Otro factor clave es la postura de la Reserva Federal. En la reunión del FOMC de marzo, decidieron mantener las tasas de interés en un rango de 3.5%-3.75%, y el gráfico de puntos mostró una reducción significativa en las expectativas de recortes en 2026, incluso sugiriendo que podría haber solo un recorte o ninguno. Las declaraciones de Powell también fueron cautelosas, enfatizando que si la inflación se descontrola por los precios de la energía, la Fed podría tener que subir las tasas aún más. Esto rompió las expectativas optimistas previas de una política de recortes continuos, y aumentó la presión sobre los costos de endeudamiento.

No olvidemos también el papel de la inteligencia artificial (IA). Antes de la caída, las acciones tecnológicas relacionadas con IA ya estaban en niveles históricos altos, con algunos gigantes tecnológicos con ratios P/E claramente por encima de la media histórica. La preocupación por la sostenibilidad del gasto en capital en IA y su proceso de comercialización se hacía cada vez más evidente. Sumado a la fuerte subida previa, que generó una fuerte toma de ganancias, cuando el conflicto geopolítico genera aversión al riesgo, los fondos se retiran rápidamente del grupo de IA sobrevalorado, y las correcciones en las acciones tecnológicas son particularmente grandes.

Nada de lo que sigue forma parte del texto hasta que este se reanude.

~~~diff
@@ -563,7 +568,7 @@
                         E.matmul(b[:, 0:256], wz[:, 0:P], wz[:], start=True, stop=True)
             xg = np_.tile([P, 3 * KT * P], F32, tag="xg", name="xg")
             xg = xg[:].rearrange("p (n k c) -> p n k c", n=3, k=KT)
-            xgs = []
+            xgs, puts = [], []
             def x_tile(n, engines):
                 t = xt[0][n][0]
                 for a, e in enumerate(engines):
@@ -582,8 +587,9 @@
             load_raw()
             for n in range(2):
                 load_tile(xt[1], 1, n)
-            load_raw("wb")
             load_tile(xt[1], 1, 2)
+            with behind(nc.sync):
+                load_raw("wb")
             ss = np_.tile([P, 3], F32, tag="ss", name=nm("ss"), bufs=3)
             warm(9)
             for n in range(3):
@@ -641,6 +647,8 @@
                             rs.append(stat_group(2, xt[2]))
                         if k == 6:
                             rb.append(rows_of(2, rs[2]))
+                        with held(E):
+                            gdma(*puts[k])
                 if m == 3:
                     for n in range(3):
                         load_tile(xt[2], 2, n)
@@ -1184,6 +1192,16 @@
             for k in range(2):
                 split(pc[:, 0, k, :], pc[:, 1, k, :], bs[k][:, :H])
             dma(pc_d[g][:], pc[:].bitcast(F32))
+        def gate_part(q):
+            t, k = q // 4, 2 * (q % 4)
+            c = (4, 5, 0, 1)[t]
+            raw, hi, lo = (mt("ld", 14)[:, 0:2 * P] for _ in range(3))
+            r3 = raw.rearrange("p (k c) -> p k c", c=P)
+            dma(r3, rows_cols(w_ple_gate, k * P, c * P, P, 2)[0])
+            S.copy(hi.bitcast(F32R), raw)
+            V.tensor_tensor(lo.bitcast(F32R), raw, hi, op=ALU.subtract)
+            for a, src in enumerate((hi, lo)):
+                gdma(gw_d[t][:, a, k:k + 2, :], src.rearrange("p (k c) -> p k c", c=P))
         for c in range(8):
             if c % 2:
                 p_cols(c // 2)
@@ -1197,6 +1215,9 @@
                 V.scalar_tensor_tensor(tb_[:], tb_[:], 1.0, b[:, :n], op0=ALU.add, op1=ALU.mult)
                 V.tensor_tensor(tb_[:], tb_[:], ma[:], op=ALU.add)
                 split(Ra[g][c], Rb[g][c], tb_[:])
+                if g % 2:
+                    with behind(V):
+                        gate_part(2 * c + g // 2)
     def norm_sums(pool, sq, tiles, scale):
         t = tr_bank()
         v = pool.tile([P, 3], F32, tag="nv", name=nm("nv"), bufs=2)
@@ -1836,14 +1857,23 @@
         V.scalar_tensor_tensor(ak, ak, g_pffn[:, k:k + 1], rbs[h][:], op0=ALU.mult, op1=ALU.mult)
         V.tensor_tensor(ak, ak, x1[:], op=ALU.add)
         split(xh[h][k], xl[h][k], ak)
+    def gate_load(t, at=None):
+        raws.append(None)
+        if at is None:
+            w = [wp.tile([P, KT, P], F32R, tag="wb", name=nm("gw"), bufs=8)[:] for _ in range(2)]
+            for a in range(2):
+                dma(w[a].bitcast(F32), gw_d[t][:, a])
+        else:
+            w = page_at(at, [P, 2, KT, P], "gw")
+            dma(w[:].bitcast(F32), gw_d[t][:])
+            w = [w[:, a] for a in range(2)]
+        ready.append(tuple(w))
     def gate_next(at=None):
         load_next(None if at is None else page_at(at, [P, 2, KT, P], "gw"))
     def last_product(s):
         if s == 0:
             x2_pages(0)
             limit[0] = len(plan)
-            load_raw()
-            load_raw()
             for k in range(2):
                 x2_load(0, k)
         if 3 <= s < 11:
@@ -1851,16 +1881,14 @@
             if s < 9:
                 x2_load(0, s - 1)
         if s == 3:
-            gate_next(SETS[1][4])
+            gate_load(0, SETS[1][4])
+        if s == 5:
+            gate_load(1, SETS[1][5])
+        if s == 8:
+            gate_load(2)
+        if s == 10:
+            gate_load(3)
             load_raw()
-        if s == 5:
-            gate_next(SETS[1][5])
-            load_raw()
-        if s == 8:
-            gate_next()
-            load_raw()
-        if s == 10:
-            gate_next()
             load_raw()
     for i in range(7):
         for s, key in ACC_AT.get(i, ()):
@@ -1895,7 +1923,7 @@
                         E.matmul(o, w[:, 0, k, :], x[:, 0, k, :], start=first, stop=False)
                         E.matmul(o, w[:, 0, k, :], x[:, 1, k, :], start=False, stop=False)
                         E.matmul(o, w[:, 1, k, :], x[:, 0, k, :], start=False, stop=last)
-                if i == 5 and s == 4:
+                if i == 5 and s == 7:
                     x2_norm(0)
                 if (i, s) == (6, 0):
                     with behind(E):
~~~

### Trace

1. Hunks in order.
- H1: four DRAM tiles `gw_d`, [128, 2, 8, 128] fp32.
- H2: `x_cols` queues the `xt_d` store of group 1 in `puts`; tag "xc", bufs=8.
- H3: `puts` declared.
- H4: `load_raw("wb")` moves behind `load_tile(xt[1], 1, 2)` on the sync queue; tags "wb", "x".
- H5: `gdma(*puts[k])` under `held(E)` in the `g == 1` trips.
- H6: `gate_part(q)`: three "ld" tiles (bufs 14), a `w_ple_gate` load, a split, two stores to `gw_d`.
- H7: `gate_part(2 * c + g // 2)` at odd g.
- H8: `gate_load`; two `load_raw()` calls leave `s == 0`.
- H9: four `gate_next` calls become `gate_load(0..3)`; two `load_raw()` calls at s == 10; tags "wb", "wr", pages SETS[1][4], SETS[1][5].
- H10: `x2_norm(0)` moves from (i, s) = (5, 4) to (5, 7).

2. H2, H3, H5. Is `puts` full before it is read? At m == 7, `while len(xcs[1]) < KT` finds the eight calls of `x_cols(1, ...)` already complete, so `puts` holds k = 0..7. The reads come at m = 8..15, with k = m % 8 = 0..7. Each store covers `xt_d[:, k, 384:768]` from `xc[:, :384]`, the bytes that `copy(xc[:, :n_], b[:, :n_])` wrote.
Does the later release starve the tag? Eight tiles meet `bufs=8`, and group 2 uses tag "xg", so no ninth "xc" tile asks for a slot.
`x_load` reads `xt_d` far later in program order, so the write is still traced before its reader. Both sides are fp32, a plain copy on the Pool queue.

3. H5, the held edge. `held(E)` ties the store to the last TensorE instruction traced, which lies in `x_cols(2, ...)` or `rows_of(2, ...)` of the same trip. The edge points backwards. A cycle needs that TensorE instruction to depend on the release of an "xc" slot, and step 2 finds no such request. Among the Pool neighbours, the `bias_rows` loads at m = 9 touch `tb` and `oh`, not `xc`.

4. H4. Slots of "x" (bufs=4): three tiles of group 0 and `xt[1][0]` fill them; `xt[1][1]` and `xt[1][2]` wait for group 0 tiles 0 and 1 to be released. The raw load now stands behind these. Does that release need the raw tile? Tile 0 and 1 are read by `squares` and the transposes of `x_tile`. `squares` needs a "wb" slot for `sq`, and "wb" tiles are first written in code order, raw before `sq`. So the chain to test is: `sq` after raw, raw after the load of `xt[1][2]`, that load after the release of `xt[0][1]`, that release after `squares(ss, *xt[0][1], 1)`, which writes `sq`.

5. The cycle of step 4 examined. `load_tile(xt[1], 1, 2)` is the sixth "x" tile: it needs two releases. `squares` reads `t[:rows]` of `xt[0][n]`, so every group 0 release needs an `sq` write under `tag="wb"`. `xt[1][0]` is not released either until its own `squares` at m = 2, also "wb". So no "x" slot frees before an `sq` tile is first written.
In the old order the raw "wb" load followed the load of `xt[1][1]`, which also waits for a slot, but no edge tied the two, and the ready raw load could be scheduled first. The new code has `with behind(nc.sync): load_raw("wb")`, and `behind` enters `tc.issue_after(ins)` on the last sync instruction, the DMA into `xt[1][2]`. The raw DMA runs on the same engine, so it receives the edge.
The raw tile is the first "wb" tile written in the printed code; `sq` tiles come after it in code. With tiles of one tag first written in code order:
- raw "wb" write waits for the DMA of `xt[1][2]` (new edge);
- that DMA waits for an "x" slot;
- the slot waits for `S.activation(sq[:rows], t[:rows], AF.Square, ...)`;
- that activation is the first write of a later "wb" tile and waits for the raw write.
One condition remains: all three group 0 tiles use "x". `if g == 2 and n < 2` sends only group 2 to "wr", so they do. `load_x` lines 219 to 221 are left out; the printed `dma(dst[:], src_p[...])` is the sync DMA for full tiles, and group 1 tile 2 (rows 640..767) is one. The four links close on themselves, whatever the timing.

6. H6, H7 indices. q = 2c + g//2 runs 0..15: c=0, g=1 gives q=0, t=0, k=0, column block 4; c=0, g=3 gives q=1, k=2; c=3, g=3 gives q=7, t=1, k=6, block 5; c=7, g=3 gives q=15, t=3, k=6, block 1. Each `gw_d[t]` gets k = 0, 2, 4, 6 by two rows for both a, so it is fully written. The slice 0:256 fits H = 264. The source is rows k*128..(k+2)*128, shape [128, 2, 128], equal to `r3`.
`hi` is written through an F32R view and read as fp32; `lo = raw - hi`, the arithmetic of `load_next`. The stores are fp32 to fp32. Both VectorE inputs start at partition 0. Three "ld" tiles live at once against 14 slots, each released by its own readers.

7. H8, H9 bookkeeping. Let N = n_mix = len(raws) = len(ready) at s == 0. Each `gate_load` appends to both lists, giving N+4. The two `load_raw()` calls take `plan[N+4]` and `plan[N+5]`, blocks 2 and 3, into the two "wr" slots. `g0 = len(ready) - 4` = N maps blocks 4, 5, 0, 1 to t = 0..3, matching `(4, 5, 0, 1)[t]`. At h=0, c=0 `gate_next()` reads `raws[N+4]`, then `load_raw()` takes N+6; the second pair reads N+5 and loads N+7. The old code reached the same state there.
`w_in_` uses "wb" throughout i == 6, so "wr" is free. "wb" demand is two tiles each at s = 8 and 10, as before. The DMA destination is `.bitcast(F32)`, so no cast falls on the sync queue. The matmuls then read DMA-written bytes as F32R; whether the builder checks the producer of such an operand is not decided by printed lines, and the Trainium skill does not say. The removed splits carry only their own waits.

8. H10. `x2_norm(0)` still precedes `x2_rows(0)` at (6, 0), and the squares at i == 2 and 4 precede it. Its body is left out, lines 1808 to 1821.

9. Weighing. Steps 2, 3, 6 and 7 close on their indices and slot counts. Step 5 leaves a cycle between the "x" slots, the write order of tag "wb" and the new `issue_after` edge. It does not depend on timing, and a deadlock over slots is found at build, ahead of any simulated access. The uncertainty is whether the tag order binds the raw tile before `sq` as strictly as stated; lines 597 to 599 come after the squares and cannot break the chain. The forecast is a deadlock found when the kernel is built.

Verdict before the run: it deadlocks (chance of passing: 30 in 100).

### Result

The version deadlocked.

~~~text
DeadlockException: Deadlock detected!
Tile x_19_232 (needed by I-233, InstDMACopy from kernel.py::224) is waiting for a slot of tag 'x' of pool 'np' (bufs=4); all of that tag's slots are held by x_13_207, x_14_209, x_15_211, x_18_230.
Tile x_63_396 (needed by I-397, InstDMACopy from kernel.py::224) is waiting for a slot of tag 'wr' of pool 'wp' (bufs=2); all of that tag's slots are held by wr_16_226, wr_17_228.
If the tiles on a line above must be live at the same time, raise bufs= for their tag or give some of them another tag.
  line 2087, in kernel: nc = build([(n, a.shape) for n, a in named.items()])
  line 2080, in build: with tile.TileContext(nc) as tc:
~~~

Hablando del impacto de la caída del mercado en otros mercados, noto varios canales de transmisión evidentes. Primero, la contagiosa del sentimiento del mercado. La caída de EE. UU. provoca inmediatamente pánico en los inversores globales, y activos de riesgo como las acciones en Taiwán también se venden. Segundo, la retirada de fondos de los inversores extranjeros. Cuando hay volatilidad en EE. UU., los inversores internacionales a menudo retiran fondos de mercados emergentes como Taiwán para cubrir necesidades de liquidez. Y en el fondo, está la interacción con la economía real. EE. UU. es el principal mercado de exportación de Taiwán, y una recesión en EE. UU. reduce directamente la demanda de productos taiwaneses, especialmente en tecnología y manufactura. En febrero y marzo, el mercado taiwanés cayó varios cientos de puntos debido a la caída en EE. UU., afectando principalmente a pesos pesados como TSMC y MediaTek.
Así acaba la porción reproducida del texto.